The Habitele Project is funded by the ANR, in the category “innovating societies”. The project is led by the Centre d’Etudes Européennes, Sciences Po (Paris), with Dominique Boullier as project leader. It is conducted in partnership with Telecom Paris Tech (Artur Hecker’s team) and 9 teams or researchers around the world.

The project aims to test a theoretical framework labelled “Habitele” by Dominique Boullier. This neologism seeks to account for the anthropological transformation we are experiencing, as two thirds of human beings have become equipped with a mobile phone (5.2 billion subscriptions, i.e. approximately 4.5 billion individual users, as of December 2010). The “connected being” status changes our mood, owing to an alert state of mind; our everyday interactions in everyday life, based on awareness more than physical presence; and our coordination skills, because of traceability. But it also offers the opportunity to switch between social worlds we are affiliated to.

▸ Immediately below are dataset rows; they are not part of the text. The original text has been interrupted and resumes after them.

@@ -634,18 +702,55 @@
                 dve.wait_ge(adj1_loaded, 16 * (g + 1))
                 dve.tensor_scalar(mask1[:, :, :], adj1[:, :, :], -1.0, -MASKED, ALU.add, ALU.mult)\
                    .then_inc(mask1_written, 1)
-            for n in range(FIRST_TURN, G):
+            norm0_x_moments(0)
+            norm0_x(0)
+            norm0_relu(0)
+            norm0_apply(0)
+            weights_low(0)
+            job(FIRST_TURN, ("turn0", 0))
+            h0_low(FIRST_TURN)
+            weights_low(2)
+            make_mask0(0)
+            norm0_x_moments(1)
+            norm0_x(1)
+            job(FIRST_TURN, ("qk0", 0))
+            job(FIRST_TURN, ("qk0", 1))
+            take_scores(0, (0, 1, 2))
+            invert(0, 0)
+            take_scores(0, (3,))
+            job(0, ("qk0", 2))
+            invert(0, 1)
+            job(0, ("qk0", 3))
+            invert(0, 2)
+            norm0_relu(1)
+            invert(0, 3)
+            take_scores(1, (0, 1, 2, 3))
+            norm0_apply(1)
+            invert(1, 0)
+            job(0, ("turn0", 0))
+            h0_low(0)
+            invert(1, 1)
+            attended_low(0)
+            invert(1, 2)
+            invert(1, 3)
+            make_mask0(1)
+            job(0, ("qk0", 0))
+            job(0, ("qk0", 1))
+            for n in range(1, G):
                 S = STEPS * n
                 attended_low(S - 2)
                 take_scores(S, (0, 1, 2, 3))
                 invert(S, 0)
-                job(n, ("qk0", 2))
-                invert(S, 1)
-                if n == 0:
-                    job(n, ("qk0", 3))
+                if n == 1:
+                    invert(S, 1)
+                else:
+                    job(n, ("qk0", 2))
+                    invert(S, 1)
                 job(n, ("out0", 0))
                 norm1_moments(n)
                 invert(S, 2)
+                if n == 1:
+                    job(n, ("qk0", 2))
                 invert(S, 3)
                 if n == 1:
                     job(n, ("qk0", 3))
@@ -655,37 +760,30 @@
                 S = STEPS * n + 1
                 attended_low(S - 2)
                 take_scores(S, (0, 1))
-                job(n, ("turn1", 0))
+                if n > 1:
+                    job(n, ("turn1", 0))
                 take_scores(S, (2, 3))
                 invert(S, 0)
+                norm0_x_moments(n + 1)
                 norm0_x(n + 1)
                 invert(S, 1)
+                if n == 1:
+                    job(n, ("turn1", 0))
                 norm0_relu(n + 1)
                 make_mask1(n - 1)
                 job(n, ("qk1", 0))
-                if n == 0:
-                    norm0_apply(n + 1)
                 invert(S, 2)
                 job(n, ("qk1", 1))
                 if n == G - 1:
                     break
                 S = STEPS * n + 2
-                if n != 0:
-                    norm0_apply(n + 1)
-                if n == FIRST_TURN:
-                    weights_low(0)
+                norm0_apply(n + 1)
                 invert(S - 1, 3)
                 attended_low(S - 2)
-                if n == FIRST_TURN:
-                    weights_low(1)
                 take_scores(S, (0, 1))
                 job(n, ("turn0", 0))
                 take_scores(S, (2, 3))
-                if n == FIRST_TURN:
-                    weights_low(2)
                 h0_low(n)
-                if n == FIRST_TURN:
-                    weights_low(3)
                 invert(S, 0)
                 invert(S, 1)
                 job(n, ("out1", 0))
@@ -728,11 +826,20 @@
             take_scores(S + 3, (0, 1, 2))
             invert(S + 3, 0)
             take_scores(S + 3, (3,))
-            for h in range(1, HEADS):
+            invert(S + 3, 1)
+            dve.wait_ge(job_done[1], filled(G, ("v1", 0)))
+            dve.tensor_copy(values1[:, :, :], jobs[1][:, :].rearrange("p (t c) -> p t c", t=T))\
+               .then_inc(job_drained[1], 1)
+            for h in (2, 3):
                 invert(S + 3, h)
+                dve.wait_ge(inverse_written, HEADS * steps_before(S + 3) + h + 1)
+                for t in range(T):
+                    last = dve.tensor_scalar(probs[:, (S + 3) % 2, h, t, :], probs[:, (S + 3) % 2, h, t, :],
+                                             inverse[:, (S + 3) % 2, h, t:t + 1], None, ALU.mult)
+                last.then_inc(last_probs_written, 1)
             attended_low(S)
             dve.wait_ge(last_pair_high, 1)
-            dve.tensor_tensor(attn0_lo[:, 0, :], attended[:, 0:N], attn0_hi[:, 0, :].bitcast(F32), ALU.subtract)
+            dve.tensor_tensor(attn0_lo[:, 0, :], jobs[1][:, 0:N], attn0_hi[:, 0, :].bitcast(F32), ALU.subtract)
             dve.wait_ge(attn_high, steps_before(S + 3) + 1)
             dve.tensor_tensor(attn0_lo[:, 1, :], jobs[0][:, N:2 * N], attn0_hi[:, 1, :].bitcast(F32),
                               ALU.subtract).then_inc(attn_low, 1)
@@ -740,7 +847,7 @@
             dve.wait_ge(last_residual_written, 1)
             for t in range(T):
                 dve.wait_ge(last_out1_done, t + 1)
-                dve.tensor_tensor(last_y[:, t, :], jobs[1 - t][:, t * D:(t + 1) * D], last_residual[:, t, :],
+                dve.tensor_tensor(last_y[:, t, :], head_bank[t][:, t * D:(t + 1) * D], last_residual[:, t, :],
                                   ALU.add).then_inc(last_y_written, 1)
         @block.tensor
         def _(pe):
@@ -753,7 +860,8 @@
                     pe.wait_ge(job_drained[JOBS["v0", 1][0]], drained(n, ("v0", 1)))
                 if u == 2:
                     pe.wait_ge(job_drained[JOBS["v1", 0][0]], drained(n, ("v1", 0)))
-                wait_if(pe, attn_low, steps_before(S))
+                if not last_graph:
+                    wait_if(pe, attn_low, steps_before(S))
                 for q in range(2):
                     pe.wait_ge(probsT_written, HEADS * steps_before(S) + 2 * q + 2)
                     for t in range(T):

We inhabit a new “personal data ecosystem”, which we call “Habitele”. Habitele is used to label the various distant connections with various social worlds, which we are able to handle by carrying devices (phone, credit cards, IDs, keys, and access cards) and creating traces (social networks and other online activities) that keep us in touch with these worlds. The mobile phone is now rapidly merging all these affiliations, traces, and accesses into one device, which is carried close to the body.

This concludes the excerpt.